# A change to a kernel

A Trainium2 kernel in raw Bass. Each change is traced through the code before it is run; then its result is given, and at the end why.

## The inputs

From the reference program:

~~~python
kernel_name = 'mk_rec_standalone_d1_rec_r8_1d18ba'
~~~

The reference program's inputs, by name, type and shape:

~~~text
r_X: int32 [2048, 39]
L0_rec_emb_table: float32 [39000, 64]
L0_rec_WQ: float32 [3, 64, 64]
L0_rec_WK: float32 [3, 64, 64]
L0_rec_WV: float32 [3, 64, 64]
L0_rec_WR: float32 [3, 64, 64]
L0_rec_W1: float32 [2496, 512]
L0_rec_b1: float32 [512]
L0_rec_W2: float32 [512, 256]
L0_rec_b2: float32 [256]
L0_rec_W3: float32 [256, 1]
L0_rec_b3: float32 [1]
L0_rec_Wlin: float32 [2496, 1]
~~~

#### Problem statement
Output the records verbatim, from the first line to the last.

#### Result below
# A change to a kernel

A Trainium2 kernel in raw Bass. Each change is traced through the code before it is run; then its result is given, and at the end why.

## The inputs

From the reference program:

~~~python
kernel_name = 'mk_rec_standalone_d1_rec_r8_1d18ba'
~~~

The reference program's inputs, by name, type and shape:

~~~text
r_X: int32 [2048, 39]
L0_rec_emb_table: float32 [39000, 64]
L0_rec_WQ: float32 [3, 64, 64]
L0_rec_WK: float32 [3, 64, 64]
L0_rec_WV: float32 [3, 64, 64]
L0_rec_WR: float32 [3, 64, 64]
L0_rec_W1: float32 [2496, 512]
L0_rec_b1: float32 [512]
L0_rec_W2: float32 [512, 256]
L0_rec_b2: float32 [256]
L0_rec_W3: float32 [256, 1]
L0_rec_b3: float32 [1]
L0_rec_Wlin: float32 [2496, 1]
~~~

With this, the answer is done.